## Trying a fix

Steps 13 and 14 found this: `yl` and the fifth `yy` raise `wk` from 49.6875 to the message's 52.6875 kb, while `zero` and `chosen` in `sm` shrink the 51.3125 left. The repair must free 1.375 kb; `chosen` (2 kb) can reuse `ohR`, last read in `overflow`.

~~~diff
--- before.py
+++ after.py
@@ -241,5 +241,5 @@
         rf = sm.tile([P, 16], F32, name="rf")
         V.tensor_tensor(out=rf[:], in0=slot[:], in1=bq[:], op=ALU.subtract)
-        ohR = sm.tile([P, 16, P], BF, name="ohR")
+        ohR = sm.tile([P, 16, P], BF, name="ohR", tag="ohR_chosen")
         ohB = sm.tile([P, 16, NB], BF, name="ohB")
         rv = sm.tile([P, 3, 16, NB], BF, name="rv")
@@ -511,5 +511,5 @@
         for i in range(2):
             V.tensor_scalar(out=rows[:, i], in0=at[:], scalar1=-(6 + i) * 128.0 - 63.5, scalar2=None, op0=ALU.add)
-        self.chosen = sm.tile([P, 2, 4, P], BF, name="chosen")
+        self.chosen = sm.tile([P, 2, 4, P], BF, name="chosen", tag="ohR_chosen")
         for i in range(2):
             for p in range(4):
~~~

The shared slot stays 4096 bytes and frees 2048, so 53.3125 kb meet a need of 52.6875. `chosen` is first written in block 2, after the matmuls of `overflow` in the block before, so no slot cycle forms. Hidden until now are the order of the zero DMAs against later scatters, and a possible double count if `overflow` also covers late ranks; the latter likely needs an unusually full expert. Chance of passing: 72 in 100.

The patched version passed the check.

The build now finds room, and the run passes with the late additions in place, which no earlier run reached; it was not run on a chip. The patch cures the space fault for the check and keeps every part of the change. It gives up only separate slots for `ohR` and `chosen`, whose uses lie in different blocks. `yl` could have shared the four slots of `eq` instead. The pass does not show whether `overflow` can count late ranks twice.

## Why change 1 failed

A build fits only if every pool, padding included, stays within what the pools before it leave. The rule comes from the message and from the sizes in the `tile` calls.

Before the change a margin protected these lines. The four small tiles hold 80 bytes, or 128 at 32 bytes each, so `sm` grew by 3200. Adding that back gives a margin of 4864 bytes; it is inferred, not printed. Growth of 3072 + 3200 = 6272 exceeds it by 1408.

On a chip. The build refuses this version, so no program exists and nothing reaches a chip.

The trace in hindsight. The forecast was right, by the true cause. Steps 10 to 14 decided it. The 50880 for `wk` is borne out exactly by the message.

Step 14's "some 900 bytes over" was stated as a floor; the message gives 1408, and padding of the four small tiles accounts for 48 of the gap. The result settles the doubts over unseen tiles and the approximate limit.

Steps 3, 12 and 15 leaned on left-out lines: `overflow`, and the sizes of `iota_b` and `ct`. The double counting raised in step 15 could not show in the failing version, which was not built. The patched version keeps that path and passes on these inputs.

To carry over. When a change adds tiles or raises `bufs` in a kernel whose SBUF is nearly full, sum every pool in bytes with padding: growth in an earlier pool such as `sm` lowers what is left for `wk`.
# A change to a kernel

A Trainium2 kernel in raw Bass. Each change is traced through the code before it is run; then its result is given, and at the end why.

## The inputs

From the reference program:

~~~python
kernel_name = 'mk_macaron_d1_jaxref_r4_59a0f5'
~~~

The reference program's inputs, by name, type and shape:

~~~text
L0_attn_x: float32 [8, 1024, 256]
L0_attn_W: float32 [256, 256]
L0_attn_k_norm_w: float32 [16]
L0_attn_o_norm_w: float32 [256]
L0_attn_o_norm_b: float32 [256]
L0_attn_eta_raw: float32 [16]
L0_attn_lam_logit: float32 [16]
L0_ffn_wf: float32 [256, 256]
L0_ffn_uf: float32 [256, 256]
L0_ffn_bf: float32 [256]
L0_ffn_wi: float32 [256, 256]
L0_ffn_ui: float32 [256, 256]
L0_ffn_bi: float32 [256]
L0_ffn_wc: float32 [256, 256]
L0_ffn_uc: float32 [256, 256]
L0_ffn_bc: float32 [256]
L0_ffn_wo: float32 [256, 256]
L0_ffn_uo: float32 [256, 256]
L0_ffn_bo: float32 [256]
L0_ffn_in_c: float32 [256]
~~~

=-=-=-=-=

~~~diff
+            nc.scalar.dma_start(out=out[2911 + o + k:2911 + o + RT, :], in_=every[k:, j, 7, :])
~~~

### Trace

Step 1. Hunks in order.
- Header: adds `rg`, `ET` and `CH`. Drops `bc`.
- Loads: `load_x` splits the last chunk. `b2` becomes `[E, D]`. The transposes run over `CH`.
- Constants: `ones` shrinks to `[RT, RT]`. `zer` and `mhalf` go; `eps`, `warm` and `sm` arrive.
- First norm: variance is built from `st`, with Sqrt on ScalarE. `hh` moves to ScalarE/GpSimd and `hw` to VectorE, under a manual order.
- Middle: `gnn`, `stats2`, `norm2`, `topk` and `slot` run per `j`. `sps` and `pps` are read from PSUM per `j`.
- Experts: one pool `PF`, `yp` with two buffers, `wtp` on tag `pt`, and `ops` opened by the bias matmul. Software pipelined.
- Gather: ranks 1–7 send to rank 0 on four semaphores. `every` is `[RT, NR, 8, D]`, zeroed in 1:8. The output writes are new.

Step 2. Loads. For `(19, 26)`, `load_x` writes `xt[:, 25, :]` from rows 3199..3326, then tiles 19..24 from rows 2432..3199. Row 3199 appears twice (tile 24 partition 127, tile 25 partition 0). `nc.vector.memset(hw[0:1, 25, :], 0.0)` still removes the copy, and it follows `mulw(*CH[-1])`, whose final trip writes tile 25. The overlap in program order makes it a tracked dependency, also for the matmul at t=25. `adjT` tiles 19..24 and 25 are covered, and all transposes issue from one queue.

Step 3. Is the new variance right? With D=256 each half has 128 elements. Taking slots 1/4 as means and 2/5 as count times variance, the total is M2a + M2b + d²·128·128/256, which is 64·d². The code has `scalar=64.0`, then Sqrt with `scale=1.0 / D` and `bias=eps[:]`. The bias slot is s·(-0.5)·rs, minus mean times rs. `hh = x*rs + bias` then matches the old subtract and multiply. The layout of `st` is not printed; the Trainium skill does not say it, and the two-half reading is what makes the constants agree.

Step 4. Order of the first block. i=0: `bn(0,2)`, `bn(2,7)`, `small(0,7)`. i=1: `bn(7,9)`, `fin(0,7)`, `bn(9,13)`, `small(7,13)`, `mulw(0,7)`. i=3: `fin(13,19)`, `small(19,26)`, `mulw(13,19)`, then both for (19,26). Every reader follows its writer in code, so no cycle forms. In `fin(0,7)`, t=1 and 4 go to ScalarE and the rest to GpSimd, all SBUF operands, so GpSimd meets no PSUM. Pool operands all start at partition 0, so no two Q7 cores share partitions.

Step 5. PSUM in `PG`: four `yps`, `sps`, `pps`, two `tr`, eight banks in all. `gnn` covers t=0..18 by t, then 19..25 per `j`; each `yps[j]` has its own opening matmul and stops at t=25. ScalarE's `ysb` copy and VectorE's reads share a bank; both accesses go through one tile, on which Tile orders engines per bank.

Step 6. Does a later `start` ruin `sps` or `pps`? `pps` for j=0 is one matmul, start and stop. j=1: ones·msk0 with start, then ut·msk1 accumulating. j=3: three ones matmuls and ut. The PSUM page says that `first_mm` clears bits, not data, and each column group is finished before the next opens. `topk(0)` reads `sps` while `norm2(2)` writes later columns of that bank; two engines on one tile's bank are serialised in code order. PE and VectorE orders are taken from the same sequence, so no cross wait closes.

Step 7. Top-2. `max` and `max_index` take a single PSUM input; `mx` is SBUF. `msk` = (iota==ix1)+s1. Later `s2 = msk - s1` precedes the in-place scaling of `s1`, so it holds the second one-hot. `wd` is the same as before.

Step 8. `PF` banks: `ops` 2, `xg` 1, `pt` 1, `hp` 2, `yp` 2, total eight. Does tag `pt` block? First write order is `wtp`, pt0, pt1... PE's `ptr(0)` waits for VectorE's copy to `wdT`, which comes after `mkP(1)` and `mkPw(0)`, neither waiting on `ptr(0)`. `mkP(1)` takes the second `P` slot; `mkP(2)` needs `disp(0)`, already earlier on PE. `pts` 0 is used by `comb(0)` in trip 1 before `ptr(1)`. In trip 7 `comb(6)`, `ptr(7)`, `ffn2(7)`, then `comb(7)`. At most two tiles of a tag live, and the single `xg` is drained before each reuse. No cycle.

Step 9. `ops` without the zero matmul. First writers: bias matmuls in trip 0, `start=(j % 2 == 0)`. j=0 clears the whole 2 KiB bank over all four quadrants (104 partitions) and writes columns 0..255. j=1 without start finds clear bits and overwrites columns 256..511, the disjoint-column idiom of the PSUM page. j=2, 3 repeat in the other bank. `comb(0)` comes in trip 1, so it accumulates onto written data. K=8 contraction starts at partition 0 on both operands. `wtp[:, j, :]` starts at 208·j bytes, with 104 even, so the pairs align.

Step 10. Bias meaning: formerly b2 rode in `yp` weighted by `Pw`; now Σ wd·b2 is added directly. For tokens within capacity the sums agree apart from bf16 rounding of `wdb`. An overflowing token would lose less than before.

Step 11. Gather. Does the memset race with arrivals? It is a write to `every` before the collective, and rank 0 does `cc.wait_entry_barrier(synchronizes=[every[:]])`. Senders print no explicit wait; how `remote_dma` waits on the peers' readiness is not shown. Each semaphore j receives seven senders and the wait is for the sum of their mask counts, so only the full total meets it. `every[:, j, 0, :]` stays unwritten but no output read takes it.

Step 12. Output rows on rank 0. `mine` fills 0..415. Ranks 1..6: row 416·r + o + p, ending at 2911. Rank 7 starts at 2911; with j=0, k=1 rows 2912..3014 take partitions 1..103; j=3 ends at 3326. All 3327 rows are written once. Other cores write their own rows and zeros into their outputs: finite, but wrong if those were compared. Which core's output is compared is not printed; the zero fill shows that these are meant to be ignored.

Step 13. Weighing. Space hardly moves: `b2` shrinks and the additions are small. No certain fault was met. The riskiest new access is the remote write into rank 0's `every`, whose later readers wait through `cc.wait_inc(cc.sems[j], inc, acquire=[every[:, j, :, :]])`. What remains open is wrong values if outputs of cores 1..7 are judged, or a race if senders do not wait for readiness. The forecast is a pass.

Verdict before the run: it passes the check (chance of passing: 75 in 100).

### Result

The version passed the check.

=-=-=-=-=

Exercise objective =
Check each line of the entries for "GpSimd" and copy those that have it.

Exercise result =
- First norm: variance is built from `st`, with Sqrt on ScalarE. `hh` moves to ScalarE/GpSimd and `hw` to VectorE, under a manual order.
Step 4. Order of the first block. i=0: `bn(0,2)`, `bn(2,7)`, `small(0,7)`. i=1: `bn(7,9)`, `fin(0,7)`, `bn(9,13)`, `small(7,13)`, `mulw(0,7)`. i=3: `fin(13,19)`, `small(19,26)`, `mulw(13,19)`, then both for (19,26). Every reader follows its writer in code, so no cycle forms. In `fin(0,7)`, t=1 and 4 go to ScalarE and the rest to GpSimd, all SBUF operands, so GpSimd meets no PSUM. Pool operands all start at partition 0, so no two Q7 cores share partitions.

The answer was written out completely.